Aim of the exercise: The records below are to be quoted in full; please keep every word exact.

Collected data entries:
Start of Block

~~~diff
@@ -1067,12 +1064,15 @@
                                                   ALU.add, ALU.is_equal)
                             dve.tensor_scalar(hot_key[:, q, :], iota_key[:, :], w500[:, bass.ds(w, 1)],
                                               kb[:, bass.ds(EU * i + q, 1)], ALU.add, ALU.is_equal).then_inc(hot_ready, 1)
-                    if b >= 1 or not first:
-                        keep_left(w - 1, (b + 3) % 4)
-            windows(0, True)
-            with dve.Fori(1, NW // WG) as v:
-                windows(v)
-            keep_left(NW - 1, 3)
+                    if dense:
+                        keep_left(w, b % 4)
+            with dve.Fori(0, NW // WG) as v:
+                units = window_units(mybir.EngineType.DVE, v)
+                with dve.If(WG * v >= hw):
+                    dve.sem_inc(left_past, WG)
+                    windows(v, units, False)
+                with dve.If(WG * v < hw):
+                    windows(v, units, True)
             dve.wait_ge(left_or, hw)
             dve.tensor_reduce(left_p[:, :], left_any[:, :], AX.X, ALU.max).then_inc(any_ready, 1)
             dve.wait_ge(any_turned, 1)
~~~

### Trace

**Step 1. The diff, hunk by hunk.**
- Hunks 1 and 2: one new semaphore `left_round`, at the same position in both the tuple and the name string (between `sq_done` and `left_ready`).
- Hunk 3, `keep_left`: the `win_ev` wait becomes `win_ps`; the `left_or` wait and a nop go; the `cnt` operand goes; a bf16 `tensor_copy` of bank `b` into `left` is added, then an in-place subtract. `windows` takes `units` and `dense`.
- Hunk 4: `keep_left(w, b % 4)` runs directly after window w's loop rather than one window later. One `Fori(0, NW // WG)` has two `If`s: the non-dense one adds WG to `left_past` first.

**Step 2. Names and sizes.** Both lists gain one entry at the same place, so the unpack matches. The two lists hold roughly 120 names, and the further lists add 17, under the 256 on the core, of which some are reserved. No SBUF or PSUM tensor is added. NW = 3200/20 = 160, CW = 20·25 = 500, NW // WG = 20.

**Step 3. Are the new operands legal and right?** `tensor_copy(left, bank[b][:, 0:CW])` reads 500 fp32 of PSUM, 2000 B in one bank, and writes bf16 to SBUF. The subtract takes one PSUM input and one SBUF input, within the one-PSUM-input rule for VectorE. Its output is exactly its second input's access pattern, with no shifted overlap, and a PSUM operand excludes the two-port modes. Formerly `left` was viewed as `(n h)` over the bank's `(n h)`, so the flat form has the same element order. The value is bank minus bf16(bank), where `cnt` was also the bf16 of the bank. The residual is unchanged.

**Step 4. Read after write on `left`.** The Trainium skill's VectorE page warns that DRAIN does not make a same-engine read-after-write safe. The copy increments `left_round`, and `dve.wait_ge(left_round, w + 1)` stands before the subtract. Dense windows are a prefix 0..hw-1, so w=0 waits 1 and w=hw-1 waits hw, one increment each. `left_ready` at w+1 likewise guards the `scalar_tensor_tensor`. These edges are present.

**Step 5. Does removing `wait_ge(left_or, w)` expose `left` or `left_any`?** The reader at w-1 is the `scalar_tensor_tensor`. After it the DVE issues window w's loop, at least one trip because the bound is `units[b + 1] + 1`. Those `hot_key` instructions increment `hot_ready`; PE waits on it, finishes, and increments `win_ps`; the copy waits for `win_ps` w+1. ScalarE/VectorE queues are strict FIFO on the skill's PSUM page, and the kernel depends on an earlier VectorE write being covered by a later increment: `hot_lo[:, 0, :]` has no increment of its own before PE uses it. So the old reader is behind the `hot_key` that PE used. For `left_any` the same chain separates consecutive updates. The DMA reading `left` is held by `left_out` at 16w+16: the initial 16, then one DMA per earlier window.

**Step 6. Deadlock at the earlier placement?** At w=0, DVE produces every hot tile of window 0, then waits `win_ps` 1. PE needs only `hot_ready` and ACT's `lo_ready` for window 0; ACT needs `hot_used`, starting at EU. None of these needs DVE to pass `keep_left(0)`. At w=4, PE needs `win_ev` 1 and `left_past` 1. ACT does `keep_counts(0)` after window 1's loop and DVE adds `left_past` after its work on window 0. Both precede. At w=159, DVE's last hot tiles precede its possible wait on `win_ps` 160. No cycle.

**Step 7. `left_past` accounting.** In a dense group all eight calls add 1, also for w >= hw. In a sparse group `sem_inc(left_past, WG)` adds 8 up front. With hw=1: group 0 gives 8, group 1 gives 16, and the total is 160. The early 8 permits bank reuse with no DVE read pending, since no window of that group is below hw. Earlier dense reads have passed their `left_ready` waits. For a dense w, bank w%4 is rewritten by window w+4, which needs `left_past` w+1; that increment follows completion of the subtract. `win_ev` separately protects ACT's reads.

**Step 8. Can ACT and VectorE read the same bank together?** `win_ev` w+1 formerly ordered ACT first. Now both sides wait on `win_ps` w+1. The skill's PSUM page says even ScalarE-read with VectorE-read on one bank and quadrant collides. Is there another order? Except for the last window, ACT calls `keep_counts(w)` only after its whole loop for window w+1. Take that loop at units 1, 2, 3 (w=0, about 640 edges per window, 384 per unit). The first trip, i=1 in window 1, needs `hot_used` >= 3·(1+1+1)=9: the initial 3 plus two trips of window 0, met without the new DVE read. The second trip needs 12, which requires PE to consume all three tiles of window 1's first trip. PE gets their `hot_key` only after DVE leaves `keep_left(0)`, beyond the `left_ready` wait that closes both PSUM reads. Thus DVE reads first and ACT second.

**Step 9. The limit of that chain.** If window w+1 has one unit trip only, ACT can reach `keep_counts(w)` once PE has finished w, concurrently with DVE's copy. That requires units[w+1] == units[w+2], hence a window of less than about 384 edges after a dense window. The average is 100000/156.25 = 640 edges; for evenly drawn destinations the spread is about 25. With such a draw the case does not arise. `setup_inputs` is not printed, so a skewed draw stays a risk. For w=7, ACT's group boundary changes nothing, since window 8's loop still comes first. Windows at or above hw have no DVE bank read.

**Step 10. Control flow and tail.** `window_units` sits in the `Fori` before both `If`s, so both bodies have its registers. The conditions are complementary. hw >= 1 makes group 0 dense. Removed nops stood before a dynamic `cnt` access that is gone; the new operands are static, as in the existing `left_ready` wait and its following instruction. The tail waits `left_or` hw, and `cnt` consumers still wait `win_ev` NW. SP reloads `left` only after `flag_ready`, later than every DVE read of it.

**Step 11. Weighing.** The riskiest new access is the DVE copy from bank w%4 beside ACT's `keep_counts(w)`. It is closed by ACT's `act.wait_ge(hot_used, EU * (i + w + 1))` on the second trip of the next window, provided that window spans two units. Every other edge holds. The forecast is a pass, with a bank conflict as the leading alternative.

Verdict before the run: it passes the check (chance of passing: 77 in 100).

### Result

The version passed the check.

End of Block

Result of this exercise:
~~~diff
@@ -1067,12 +1064,15 @@
                                                   ALU.add, ALU.is_equal)
                             dve.tensor_scalar(hot_key[:, q, :], iota_key[:, :], w500[:, bass.ds(w, 1)],
                                               kb[:, bass.ds(EU * i + q, 1)], ALU.add, ALU.is_equal).then_inc(hot_ready, 1)
-                    if b >= 1 or not first:
-                        keep_left(w - 1, (b + 3) % 4)
-            windows(0, True)
-            with dve.Fori(1, NW // WG) as v:
-                windows(v)
-            keep_left(NW - 1, 3)
+                    if dense:
+                        keep_left(w, b % 4)
+            with dve.Fori(0, NW // WG) as v:
+                units = window_units(mybir.EngineType.DVE, v)
+                with dve.If(WG * v >= hw):
+                    dve.sem_inc(left_past, WG)
+                    windows(v, units, False)
+                with dve.If(WG * v < hw):
+                    windows(v, units, True)
             dve.wait_ge(left_or, hw)
             dve.tensor_reduce(left_p[:, :], left_any[:, :], AX.X, ALU.max).then_inc(any_ready, 1)
             dve.wait_ge(any_turned, 1)
~~~

### Trace

**Step 1. The diff, hunk by hunk.**
- Hunks 1 and 2: one new semaphore `left_round`, at the same position in both the tuple and the name string (between `sq_done` and `left_ready`).
- Hunk 3, `keep_left`: the `win_ev` wait becomes `win_ps`; the `left_or` wait and a nop go; the `cnt` operand goes; a bf16 `tensor_copy` of bank `b` into `left` is added, then an in-place subtract. `windows` takes `units` and `dense`.
- Hunk 4: `keep_left(w, b % 4)` runs directly after window w's loop rather than one window later. One `Fori(0, NW // WG)` has two `If`s: the non-dense one adds WG to `left_past` first.

**Step 2. Names and sizes.** Both lists gain one entry at the same place, so the unpack matches. The two lists hold roughly 120 names, and the further lists add 17, under the 256 on the core, of which some are reserved. No SBUF or PSUM tensor is added. NW = 3200/20 = 160, CW = 20·25 = 500, NW // WG = 20.

**Step 3. Are the new operands legal and right?** `tensor_copy(left, bank[b][:, 0:CW])` reads 500 fp32 of PSUM, 2000 B in one bank, and writes bf16 to SBUF. The subtract takes one PSUM input and one SBUF input, within the one-PSUM-input rule for VectorE. Its output is exactly its second input's access pattern, with no shifted overlap, and a PSUM operand excludes the two-port modes. Formerly `left` was viewed as `(n h)` over the bank's `(n h)`, so the flat form has the same element order. The value is bank minus bf16(bank), where `cnt` was also the bf16 of the bank. The residual is unchanged.

**Step 4. Read after write on `left`.** The Trainium skill's VectorE page warns that DRAIN does not make a same-engine read-after-write safe. The copy increments `left_round`, and `dve.wait_ge(left_round, w + 1)` stands before the subtract. Dense windows are a prefix 0..hw-1, so w=0 waits 1 and w=hw-1 waits hw, one increment each. `left_ready` at w+1 likewise guards the `scalar_tensor_tensor`. These edges are present.

**Step 5. Does removing `wait_ge(left_or, w)` expose `left` or `left_any`?** The reader at w-1 is the `scalar_tensor_tensor`. After it the DVE issues window w's loop, at least one trip because the bound is `units[b + 1] + 1`. Those `hot_key` instructions increment `hot_ready`; PE waits on it, finishes, and increments `win_ps`; the copy waits for `win_ps` w+1. ScalarE/VectorE queues are strict FIFO on the skill's PSUM page, and the kernel depends on an earlier VectorE write being covered by a later increment: `hot_lo[:, 0, :]` has no increment of its own before PE uses it. So the old reader is behind the `hot_key` that PE used. For `left_any` the same chain separates consecutive updates. The DMA reading `left` is held by `left_out` at 16w+16: the initial 16, then one DMA per earlier window.

**Step 6. Deadlock at the earlier placement?** At w=0, DVE produces every hot tile of window 0, then waits `win_ps` 1. PE needs only `hot_ready` and ACT's `lo_ready` for window 0; ACT needs `hot_used`, starting at EU. None of these needs DVE to pass `keep_left(0)`. At w=4, PE needs `win_ev` 1 and `left_past` 1. ACT does `keep_counts(0)` after window 1's loop and DVE adds `left_past` after its work on window 0. Both precede. At w=159, DVE's last hot tiles precede its possible wait on `win_ps` 160. No cycle.

**Step 7. `left_past` accounting.** In a dense group all eight calls add 1, also for w >= hw. In a sparse group `sem_inc(left_past, WG)` adds 8 up front. With hw=1: group 0 gives 8, group 1 gives 16, and the total is 160. The early 8 permits bank reuse with no DVE read pending, since no window of that group is below hw. Earlier dense reads have passed their `left_ready` waits. For a dense w, bank w%4 is rewritten by window w+4, which needs `left_past` w+1; that increment follows completion of the subtract. `win_ev` separately protects ACT's reads.

**Step 8. Can ACT and VectorE read the same bank together?** `win_ev` w+1 formerly ordered ACT first. Now both sides wait on `win_ps` w+1. The skill's PSUM page says even ScalarE-read with VectorE-read on one bank and quadrant collides. Is there another order? Except for the last window, ACT calls `keep_counts(w)` only after its whole loop for window w+1. Take that loop at units 1, 2, 3 (w=0, about 640 edges per window, 384 per unit). The first trip, i=1 in window 1, needs `hot_used` >= 3·(1+1+1)=9: the initial 3 plus two trips of window 0, met without the new DVE read. The second trip needs 12, which requires PE to consume all three tiles of window 1's first trip. PE gets their `hot_key` only after DVE leaves `keep_left(0)`, beyond the `left_ready` wait that closes both PSUM reads. Thus DVE reads first and ACT second.

**Step 9. The limit of that chain.** If window w+1 has one unit trip only, ACT can reach `keep_counts(w)` once PE has finished w, concurrently with DVE's copy. That requires units[w+1] == units[w+2], hence a window of less than about 384 edges after a dense window. The average is 100000/156.25 = 640 edges; for evenly drawn destinations the spread is about 25. With such a draw the case does not arise. `setup_inputs` is not printed, so a skewed draw stays a risk. For w=7, ACT's group boundary changes nothing, since window 8's loop still comes first. Windows at or above hw have no DVE bank read.

**Step 10. Control flow and tail.** `window_units` sits in the `Fori` before both `If`s, so both bodies have its registers. The conditions are complementary. hw >= 1 makes group 0 dense. Removed nops stood before a dynamic `cnt` access that is gone; the new operands are static, as in the existing `left_ready` wait and its following instruction. The tail waits `left_or` hw, and `cnt` consumers still wait `win_ev` NW. SP reloads `left` only after `flag_ready`, later than every DVE read of it.

**Step 11. Weighing.** The riskiest new access is the DVE copy from bank w%4 beside ACT's `keep_counts(w)`. It is closed by ACT's `act.wait_ge(hot_used, EU * (i + w + 1))` on the second trip of the next window, provided that window spans two units. Every other edge holds. The forecast is a pass, with a bank conflict as the leading alternative.

Verdict before the run: it passes the check (chance of passing: 77 in 100).

### Result

The version passed the check.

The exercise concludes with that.